Archive for the ‘Fun with job postings’ Category

Someone Is Unclear On What “Manual” Means

Friday, December 4th, 2015 by The Director

Job posting for a Manual Test Engineer:

Job duties:

As our Manual Test Engineer, you’ll ensure that our customers have a great experience when they use DataRobot. You will do this by developing and executing comprehensive and robust software validation tests (both automated and manual); including large datasets, advanced features, custom options, heavy usage, etc. You will also manage an external testing team and testing plans to align with our current customer use cases. This is a great opportunity for you if you’re detail oriented and driven to provide excellence within every customer interaction.

It’s a great opportunity to work as a senior QA engineer or manager with an entry-level title and, perhaps, pay.

Like Every Michelin Commercial Ever

Tuesday, January 27th, 2015 by The Director

Job posting:

A developer's job in an auto garage?

Can improved automobile tyres really make the world a better place? Should we trust developers the one to change the tyres?
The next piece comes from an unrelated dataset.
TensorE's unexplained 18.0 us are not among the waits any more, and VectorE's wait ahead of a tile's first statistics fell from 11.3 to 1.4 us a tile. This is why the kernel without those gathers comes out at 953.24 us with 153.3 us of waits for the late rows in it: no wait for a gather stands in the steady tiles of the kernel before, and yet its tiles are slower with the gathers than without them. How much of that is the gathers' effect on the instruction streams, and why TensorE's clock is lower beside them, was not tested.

To be honest, probably better than me: the last time I changed a tire, I cross-threaded two of the lug nuts and then snapped one of them off (with only a lug wrench, sir; I was motivated to remove that bolt). BECAUSE I BREAK THINGS.

It Won’t Last

Tuesday, January 11th, 2011 by The Director

Apparently, Clockwork in MN is looking for a QA intern. It’s only in a testing intern that you can even hope to find this trait:


Nice QA.  Don't bite me.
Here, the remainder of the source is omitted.